NEW ORLEANS, Jan. 17 - Vowing to further change an education system already transformed by Hurricane Katrina, a mayoral committee set out a plan on Tuesday to decentralize this city's troubled schools.

The plan, one of a series proposing to change various aspects of life in posthurricane New Orleans, recommends shifting power to individual schools from the much-discredited central school administration. Control over budgets and hiring and firing would shift to principals.

The proposal was made by the Bring New Orleans Back Commission, appointed by Mayor C. Ray Nagin last year to develop a blueprint for reconstruction. To be enacted, the plan would require the approval of the mayor, the governor and top state education officials.

The plan presented Tuesday calls for a "lean district office," a proposal welcomed by one school board member, Una Anderson, who has often called for structural changes in the school system.

"Having most of the budgeting decisions at the school site and hiring and firing by the principal is a good start," Ms. Anderson said. "Over all, I think it offers a lot of promise. It decentralizes."

In addition, the overhaul plan calls for a systemwide pre-kindergarten program and freedom of choice for parents.

Improving this city's schools, considered by some experts to be among the worst in the nation before Hurricane Katrina, has been deemed vital to reconstruction.

In the years immediately before the storm, a bloated school administration had lost or squandered millions in federal money, according to audits. Dozens of school employees had been indicted or convicted in corruption cases, and a high percentage of schools were considered failing. The corruption problem was so bad that the F.B.I. had established a field office in the central administration building.

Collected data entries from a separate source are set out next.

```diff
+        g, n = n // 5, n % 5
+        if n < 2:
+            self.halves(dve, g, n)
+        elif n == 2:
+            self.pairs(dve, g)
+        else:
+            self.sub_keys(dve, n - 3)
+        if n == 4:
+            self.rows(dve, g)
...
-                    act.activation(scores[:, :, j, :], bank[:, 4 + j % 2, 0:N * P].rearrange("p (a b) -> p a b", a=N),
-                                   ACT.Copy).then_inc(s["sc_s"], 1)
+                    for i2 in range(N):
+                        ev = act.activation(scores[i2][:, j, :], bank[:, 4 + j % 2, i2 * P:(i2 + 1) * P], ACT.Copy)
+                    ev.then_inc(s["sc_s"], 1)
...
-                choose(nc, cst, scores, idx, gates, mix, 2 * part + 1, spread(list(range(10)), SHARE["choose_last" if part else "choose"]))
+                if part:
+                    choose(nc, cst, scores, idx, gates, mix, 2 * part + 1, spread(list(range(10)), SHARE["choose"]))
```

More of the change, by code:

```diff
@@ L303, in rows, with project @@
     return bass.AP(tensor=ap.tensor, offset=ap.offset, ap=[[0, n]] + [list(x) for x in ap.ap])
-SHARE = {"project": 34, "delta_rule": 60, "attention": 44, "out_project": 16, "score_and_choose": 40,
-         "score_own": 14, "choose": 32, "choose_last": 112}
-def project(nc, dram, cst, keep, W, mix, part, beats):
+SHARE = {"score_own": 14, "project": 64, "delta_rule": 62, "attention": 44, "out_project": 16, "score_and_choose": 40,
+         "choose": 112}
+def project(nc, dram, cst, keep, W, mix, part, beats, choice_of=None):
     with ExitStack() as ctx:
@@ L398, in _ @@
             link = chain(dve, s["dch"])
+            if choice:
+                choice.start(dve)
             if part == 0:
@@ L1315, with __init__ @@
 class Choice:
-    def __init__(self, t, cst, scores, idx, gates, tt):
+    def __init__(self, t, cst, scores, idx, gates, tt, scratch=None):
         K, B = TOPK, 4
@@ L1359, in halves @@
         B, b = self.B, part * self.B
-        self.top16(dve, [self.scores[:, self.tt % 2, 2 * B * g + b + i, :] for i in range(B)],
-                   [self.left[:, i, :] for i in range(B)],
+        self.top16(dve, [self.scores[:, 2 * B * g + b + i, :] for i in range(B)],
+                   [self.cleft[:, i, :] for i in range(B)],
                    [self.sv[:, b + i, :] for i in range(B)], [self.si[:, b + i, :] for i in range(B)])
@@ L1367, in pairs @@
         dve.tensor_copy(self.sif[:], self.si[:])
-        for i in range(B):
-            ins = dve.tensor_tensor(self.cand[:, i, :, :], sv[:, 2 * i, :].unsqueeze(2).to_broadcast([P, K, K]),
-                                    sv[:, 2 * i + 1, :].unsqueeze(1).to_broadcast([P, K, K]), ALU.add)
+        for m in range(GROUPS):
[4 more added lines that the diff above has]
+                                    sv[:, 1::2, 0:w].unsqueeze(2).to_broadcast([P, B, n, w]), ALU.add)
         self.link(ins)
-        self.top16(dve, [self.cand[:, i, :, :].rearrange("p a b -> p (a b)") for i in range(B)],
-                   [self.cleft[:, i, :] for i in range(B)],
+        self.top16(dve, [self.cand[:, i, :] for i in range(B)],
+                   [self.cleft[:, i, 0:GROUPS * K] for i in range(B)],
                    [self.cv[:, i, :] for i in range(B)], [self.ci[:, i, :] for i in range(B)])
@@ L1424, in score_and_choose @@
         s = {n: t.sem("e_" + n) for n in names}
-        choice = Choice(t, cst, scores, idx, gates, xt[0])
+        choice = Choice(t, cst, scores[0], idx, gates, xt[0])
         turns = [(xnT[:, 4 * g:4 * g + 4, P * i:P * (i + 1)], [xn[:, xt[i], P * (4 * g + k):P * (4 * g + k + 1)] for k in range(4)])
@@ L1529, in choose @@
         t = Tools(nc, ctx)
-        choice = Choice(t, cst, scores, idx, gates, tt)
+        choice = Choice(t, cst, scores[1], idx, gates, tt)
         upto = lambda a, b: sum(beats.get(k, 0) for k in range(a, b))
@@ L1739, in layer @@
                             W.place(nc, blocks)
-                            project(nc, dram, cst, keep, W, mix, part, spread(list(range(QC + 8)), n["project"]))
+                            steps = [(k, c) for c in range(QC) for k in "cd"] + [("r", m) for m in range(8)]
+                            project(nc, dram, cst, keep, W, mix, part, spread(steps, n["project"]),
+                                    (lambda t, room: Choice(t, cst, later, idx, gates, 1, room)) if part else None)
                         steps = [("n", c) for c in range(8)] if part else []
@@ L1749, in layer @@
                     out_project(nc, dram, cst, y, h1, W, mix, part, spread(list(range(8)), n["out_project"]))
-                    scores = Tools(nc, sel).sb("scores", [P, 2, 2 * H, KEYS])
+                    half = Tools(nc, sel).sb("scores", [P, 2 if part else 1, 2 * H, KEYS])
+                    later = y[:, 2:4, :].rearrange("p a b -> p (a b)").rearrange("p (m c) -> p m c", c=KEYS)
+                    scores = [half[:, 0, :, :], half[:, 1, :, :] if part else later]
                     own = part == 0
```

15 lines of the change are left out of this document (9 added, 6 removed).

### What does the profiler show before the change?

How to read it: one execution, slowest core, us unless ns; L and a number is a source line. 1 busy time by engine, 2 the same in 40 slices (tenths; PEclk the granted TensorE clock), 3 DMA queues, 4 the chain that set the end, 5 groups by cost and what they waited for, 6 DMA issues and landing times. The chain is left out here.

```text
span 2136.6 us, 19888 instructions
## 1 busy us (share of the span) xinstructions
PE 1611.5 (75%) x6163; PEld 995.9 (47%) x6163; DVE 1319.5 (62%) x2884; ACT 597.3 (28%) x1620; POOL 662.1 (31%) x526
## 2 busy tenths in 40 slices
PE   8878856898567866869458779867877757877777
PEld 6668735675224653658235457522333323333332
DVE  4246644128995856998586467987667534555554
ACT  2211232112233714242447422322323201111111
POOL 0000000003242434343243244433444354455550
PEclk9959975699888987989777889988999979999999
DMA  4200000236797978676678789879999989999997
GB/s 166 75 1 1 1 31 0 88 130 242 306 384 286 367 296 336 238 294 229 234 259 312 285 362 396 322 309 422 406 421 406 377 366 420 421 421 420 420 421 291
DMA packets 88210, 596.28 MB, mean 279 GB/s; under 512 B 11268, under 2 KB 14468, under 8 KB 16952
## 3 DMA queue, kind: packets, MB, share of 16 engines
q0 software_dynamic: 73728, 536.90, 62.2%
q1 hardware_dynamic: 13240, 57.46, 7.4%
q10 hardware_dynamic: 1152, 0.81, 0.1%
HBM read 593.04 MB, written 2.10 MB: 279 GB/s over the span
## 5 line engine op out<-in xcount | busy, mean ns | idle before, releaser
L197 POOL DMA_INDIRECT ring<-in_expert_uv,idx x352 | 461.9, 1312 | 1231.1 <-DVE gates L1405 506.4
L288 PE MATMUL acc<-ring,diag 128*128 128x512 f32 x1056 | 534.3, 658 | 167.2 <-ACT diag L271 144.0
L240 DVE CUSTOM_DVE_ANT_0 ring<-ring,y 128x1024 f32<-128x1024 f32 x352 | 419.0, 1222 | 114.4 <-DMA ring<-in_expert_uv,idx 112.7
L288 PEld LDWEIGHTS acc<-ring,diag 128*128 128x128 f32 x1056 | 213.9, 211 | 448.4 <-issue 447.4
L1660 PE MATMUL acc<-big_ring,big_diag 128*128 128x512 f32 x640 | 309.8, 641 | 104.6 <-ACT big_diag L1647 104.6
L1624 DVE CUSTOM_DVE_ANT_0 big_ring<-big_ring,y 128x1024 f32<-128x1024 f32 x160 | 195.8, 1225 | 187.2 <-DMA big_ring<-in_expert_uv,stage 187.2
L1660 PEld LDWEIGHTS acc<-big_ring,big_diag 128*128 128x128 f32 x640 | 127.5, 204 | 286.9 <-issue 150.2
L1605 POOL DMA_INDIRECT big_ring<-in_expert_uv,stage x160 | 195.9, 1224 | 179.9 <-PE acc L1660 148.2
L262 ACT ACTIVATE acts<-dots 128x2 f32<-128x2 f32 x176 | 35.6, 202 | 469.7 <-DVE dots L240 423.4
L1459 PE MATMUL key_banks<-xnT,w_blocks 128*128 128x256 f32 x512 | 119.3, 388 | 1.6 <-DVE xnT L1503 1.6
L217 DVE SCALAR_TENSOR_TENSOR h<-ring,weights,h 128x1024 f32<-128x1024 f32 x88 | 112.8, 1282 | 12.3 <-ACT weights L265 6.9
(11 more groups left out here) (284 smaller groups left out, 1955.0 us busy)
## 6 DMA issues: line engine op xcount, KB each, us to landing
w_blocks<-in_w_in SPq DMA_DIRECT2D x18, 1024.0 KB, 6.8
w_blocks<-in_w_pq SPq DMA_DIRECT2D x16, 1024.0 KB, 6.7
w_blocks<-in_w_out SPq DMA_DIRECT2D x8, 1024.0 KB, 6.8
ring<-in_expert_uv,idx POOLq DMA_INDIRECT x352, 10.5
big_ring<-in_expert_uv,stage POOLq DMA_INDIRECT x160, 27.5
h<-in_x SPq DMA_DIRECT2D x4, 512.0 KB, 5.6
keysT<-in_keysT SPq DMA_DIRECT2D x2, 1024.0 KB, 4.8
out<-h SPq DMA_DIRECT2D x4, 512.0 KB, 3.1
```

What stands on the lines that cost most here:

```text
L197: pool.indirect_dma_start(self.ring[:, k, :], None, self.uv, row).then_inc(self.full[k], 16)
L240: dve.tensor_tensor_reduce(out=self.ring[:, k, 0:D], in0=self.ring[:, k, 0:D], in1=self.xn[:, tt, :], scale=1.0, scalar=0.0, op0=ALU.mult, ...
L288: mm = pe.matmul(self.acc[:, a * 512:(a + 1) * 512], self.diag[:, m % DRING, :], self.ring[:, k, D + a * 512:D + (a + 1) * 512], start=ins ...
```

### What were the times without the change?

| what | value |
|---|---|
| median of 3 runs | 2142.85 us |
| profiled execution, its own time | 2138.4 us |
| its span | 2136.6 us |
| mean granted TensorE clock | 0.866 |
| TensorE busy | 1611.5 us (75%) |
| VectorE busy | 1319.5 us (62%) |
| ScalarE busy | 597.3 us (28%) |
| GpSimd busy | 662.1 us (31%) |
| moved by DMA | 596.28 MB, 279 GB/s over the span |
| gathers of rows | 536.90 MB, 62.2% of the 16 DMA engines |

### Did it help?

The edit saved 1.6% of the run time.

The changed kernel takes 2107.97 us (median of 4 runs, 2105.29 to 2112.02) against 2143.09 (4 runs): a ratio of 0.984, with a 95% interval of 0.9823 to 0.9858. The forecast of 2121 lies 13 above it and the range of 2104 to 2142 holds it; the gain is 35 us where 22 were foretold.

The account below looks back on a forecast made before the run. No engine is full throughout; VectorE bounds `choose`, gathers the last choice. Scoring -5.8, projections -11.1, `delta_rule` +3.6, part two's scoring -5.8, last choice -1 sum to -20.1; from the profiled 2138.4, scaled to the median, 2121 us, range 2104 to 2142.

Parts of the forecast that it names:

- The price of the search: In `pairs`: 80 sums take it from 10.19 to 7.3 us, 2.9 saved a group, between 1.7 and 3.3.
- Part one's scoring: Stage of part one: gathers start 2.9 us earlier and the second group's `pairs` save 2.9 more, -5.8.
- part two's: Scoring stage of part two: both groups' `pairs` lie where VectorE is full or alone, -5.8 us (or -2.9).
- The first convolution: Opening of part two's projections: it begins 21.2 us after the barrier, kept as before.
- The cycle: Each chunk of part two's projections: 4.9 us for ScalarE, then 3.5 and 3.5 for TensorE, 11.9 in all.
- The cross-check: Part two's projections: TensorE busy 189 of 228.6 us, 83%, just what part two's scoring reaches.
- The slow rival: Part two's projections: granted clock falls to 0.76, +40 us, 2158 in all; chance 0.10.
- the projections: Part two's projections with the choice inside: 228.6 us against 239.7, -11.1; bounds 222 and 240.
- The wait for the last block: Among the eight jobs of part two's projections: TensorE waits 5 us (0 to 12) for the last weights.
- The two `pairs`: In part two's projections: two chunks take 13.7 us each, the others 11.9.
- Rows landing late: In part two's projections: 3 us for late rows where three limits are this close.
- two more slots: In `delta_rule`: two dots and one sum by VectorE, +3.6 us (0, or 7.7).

After the storm, with the system in disarray and school board leaders expressing uncertainty about opening any schools during this academic year, state officials largely took over the public schools. They seized control of all but about 15 of the system's 117 schools; of the balance, some are operating as charter schools, and the school board has opened only three.

In all, some 17 schools, with 9,000 students, have reopened in Orleans Parish.

In one significant area, though, the commission apparently backed away from a proposal that was considered during its deliberations, one that would have caused a stir here: creating an appointed, rather than elected, school board.

But Jimmy Fahrenholtz, a school board member who was often at odds with the majority and who was present at Tuesday's commission meeting, said he would welcome a further diminution of the board's powers.

"They need to take control of us," Mr. Fahrenholtz said. "We don't need to exist anymore."